🤖 AI Summary
This work addresses the inefficiency of conventional processors in handling high-dimensional sparse vector operations in Hyperdimensional Computing (HDC), which are bottlenecked by memory bandwidth and real-time performance constraints. The authors propose a spatially aware image patch encoding method that maps local image patches into hypervectors enriched with spatial information, subsequently fused into a global representation using fundamental HDC primitives—binding, permutation, bundling, and similarity search. To accelerate these operations, an end-to-end FPGA-based pipelined accelerator is designed, exploiting both dimensional and patch-level parallelism. Evaluated on MNIST and Fashion-MNIST, the approach achieves classification accuracies of 95.67% and 85.14%, respectively, with an inference latency of merely 0.09 ms—yielding speedups of up to 1,300× and 60× over CPU and GPU baselines.
📝 Abstract
Hyperdimensional Computing (HDC) represents data using extremely high-dimensional, low-precision vectors, termed hypervectors (HVs), and performs learning and inference through lightweight, noise-tolerant operations. However, the high dimensionality, sparsity, and repeated data movement involved in HDC make these computations difficult to accelerate efficiently on conventional processors. As a result, executing core HDC operations: binding, permutation, bundling, and similarity search: on CPUs or GPUs often leads to suboptimal utilization, memory bottlenecks, and limits on real-time performance. In this paper, our contributions are two-fold. First, we develop an image-encoding algorithm that, similar in spirit to convolutional neural networks, maps local image patches to hypervectors enriched with spatial information.
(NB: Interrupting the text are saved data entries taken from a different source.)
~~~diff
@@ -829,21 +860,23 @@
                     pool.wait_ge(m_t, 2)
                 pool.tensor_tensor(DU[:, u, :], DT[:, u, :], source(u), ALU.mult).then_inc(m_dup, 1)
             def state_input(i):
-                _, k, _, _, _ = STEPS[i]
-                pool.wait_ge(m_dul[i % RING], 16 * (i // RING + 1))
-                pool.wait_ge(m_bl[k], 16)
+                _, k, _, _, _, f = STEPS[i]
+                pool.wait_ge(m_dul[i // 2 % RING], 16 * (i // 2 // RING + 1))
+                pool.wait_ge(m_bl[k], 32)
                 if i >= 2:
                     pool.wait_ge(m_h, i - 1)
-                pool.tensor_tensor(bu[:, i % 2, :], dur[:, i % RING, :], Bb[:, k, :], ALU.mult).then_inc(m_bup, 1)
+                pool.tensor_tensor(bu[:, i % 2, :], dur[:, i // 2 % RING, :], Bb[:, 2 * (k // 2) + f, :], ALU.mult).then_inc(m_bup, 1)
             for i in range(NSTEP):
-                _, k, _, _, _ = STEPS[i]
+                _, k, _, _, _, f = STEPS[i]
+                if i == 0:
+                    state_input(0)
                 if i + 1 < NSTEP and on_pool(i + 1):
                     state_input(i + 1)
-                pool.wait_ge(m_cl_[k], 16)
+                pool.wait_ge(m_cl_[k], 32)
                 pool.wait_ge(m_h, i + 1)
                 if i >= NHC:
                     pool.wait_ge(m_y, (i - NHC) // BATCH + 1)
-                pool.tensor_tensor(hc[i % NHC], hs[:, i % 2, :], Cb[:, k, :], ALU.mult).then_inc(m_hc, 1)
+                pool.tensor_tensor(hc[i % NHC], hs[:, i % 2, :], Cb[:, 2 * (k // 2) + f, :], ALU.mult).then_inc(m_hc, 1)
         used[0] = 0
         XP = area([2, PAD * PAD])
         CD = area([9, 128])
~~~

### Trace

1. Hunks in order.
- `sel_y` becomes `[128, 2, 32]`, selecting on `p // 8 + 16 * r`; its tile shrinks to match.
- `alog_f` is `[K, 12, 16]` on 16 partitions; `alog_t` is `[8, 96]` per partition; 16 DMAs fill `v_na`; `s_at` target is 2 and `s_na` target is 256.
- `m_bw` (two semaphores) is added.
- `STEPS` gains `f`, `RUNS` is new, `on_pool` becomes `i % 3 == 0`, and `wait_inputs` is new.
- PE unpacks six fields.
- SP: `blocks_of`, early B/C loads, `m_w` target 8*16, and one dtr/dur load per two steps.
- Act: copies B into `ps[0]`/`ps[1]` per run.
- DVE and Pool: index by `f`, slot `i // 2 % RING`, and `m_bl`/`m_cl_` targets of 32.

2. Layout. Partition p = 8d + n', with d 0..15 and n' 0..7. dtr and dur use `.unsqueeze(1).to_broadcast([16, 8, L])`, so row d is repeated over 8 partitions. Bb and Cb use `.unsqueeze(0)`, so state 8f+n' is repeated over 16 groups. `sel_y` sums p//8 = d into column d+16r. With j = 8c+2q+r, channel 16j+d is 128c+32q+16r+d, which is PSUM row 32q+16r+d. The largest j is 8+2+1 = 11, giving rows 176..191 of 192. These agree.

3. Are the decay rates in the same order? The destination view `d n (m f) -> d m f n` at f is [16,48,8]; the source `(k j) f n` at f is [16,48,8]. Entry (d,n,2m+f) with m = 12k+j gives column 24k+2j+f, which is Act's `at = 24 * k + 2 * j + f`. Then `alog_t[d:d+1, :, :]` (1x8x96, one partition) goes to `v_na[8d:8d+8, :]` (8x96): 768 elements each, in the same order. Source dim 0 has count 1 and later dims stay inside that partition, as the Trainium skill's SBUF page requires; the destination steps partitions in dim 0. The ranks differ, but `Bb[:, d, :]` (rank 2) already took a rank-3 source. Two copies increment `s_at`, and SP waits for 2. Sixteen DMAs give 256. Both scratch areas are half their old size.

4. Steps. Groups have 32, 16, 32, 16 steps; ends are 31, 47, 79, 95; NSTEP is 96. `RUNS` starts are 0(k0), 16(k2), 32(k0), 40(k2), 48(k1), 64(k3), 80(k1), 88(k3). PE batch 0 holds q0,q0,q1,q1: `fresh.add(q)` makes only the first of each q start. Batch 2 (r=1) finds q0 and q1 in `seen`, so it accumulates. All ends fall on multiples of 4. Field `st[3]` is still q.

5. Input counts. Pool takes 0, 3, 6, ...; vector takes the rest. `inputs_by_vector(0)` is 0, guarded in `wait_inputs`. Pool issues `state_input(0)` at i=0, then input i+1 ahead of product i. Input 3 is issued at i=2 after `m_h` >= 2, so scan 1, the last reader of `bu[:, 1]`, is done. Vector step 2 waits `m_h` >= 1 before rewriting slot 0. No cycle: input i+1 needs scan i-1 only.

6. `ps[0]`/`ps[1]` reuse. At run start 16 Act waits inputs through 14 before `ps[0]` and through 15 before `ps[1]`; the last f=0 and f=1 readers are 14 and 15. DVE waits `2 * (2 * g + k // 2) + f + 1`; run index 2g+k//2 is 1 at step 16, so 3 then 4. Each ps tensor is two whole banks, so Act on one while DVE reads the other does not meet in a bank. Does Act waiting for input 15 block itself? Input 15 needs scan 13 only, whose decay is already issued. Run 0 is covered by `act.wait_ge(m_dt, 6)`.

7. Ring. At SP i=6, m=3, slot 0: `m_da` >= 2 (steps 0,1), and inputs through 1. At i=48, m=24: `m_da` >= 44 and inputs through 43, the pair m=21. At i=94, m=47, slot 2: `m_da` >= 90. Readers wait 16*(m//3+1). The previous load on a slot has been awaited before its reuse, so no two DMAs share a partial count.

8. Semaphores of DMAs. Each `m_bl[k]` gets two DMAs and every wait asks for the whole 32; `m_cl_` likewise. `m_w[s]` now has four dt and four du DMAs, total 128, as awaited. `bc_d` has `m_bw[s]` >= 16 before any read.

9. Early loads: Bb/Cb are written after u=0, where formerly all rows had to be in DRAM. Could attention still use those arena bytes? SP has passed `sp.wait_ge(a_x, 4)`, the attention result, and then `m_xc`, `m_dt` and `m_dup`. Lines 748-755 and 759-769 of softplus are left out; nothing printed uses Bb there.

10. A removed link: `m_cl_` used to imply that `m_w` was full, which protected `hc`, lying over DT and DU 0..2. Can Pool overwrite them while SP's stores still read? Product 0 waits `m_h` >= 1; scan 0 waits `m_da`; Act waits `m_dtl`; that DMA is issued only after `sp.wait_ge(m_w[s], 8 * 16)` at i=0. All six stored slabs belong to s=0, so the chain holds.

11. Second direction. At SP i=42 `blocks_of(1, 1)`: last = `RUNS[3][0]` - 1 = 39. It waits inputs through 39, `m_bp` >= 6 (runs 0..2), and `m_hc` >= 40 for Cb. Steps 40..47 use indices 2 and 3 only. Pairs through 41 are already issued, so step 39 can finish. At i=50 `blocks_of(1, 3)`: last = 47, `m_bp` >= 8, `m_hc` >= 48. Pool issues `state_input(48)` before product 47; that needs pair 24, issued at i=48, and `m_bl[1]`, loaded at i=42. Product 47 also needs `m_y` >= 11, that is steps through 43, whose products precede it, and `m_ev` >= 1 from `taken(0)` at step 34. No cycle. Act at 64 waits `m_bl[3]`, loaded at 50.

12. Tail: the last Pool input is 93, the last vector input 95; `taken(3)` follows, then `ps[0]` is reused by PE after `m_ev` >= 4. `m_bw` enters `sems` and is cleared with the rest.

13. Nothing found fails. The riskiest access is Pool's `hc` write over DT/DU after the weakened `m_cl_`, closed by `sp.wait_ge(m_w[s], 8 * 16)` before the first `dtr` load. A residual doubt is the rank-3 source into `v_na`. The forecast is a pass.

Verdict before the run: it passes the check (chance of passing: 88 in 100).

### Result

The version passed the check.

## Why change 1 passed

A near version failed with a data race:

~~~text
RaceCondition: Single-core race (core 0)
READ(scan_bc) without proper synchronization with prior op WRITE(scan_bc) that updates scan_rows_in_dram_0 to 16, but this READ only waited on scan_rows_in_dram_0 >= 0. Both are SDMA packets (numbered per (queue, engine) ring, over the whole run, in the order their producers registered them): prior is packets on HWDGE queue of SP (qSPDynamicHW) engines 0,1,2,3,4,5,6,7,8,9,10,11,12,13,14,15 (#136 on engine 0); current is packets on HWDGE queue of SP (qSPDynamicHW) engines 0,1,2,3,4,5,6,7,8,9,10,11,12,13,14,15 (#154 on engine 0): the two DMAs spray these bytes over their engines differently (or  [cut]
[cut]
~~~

These patch-level hypervectors are then merged into a global representation using the fundamental HDC operations, enabling spatially sensitive and robust image encoding. This encoder achieves 95.67% accuracy on MNIST and 85.14% on Fashion-MNIST, outperforming prior HDC-based image encoders. Second, we design an end-to-end accelerator that implements these compute operations on an FPGA through a pipelined architecture that exploits parallelism both across the hypervector dimensionality and across the set of image patches. Our Alveo U280 implementation delivers 0.09ms inference latency, achieving up to 1300x and 60x speedup over state-of-the-art CPU and GPU baselines, respectively.